- **Directions**: Two lines mark the range in the entries below: the one holding "When helpers run" and the one holding "### What the runs showed of the hardware". Set down those two and all lines between them, exactly.

- **Available data**:
[Start of section]
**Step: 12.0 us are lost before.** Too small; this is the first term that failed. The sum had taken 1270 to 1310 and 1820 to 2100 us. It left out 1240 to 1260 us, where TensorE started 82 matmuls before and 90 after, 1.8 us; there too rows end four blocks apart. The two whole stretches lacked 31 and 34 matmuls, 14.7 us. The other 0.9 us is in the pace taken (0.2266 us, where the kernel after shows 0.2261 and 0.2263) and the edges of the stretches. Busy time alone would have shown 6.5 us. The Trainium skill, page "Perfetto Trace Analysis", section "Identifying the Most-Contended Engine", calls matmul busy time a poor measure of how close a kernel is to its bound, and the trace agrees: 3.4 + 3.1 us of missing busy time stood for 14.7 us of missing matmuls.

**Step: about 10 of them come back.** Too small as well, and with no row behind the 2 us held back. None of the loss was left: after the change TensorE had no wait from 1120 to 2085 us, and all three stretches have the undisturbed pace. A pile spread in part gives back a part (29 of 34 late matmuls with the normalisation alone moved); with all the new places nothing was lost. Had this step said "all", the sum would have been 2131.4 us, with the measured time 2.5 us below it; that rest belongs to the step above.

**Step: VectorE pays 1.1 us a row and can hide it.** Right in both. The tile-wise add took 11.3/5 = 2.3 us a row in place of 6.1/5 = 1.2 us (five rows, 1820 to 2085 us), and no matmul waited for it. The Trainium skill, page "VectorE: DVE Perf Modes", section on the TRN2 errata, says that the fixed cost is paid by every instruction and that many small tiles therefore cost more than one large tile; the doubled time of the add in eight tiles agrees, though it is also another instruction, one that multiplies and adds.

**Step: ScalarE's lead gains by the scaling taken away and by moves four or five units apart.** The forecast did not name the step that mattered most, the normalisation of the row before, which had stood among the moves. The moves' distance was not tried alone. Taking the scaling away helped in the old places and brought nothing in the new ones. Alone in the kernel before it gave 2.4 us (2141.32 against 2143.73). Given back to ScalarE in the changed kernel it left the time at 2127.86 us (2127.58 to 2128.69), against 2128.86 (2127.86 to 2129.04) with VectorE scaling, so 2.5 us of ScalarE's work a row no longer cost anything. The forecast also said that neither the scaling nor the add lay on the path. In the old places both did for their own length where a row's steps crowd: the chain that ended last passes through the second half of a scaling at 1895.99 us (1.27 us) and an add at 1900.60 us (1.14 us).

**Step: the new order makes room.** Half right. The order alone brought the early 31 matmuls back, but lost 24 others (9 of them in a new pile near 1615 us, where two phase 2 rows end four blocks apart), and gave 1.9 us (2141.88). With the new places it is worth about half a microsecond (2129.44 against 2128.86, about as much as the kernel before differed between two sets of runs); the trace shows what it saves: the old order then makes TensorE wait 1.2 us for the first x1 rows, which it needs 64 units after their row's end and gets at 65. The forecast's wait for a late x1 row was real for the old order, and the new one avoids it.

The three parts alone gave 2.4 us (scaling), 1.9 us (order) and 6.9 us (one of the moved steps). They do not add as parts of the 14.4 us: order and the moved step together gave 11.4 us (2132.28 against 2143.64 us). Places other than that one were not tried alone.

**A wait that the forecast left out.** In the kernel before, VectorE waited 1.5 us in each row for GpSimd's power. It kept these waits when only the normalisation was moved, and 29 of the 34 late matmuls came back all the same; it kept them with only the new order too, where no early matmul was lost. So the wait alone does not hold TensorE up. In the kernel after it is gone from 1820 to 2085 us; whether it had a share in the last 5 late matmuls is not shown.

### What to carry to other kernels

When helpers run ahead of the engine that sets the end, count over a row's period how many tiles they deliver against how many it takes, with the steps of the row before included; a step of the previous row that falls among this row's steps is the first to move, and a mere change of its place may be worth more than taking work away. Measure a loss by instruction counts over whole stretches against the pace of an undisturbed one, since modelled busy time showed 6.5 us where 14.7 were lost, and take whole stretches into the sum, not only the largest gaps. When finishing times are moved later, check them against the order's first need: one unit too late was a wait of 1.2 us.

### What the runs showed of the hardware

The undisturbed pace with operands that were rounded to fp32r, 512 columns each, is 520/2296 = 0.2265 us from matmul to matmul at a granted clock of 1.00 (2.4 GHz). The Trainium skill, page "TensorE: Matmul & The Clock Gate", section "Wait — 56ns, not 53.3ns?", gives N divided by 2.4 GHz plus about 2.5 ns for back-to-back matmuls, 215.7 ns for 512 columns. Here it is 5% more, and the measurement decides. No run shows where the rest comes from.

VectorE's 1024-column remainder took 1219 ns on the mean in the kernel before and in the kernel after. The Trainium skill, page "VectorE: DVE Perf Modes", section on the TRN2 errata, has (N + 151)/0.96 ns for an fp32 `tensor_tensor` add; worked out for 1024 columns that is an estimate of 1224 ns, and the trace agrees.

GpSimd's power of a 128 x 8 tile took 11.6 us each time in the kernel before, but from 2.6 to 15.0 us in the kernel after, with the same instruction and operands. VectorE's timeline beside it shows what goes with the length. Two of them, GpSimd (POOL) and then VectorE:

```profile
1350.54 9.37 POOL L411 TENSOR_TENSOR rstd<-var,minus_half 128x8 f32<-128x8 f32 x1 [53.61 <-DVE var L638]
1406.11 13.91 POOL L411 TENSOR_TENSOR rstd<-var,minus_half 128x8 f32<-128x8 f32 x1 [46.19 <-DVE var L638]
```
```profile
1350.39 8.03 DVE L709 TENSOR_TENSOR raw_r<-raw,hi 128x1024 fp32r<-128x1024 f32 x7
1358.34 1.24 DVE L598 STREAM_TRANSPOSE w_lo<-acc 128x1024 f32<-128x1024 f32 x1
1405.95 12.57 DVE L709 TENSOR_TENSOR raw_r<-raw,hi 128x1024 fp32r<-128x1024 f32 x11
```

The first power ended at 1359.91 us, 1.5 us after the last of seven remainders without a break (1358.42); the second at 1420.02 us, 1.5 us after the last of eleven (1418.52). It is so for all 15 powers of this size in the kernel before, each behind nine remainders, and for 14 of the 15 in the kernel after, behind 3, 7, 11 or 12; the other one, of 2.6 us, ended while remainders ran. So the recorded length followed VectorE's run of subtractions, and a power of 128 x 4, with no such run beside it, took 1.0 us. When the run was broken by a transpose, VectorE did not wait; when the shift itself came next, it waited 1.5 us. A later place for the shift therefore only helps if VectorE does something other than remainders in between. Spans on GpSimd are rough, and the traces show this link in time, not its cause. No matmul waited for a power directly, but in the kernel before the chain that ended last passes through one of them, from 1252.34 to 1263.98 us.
[End of section]
- **Output**:
When helpers run ahead of the engine that sets the end, count over a row's period how many tiles they deliver against how many it takes, with the steps of the row before included; a step of the previous row that falls among this row's steps is the first to move, and a mere change of its place may be worth more than taking work away. Measure a loss by instruction counts over whole stretches against the pace of an undisturbed one, since modelled busy time showed 6.5 us where 14.7 were lost, and take whole stretches into the sum, not only the largest gaps. When finishing times are moved later, check them against the order's first need: one unit too late was a wait of 1.2 us.

### What the runs showed of the hardware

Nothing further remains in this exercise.